> DATASET CONTENT:
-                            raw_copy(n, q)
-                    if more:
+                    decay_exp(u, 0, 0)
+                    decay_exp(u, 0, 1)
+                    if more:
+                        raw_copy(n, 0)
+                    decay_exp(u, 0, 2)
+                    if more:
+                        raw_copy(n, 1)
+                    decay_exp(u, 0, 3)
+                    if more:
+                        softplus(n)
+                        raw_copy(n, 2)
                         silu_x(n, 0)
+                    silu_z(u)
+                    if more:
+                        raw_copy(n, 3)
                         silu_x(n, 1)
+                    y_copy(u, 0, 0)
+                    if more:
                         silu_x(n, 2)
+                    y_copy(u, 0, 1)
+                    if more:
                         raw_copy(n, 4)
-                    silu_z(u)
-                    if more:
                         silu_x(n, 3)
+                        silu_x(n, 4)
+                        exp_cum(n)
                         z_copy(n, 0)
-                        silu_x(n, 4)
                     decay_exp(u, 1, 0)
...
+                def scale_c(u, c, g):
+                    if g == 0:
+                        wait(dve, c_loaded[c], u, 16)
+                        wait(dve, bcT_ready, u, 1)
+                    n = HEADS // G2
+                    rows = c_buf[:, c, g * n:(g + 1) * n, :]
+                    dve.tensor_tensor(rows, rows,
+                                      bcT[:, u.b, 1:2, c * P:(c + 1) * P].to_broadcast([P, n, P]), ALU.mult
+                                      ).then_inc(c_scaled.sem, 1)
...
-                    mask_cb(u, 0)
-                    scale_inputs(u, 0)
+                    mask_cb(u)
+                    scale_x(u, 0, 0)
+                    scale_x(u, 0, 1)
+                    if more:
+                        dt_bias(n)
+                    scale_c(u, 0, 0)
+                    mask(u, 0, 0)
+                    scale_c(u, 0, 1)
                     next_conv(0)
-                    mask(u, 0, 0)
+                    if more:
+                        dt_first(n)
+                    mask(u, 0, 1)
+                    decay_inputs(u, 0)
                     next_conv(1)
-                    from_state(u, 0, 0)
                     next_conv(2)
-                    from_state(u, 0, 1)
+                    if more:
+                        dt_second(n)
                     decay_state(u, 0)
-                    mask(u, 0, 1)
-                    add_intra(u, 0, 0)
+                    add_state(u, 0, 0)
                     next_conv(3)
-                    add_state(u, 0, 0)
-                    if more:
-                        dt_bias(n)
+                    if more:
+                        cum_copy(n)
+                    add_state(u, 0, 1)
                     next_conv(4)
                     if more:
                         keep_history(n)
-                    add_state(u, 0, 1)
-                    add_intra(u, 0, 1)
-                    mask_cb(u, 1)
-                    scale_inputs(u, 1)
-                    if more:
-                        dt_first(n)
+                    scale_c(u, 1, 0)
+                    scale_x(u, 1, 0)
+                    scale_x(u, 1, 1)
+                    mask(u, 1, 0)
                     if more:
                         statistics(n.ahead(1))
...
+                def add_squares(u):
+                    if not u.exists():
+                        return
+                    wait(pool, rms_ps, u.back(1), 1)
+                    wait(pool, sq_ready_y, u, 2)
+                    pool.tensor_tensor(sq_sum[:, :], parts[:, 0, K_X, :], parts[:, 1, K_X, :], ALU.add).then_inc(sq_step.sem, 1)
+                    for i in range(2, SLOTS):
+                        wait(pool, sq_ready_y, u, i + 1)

> EXERCISE PROMPT:
Output the lines above exactly, but only those between the line holding "add_intra(u, 0, 1)" and the line holding "scale_x(u, 1, 0)", inclusive.

> RESULT FOR THIS TASK:
-                    add_intra(u, 0, 1)
-                    mask_cb(u, 1)
-                    scale_inputs(u, 1)
-                    if more:
-                        dt_first(n)
+                    scale_c(u, 1, 0)
+                    scale_x(u, 1, 0)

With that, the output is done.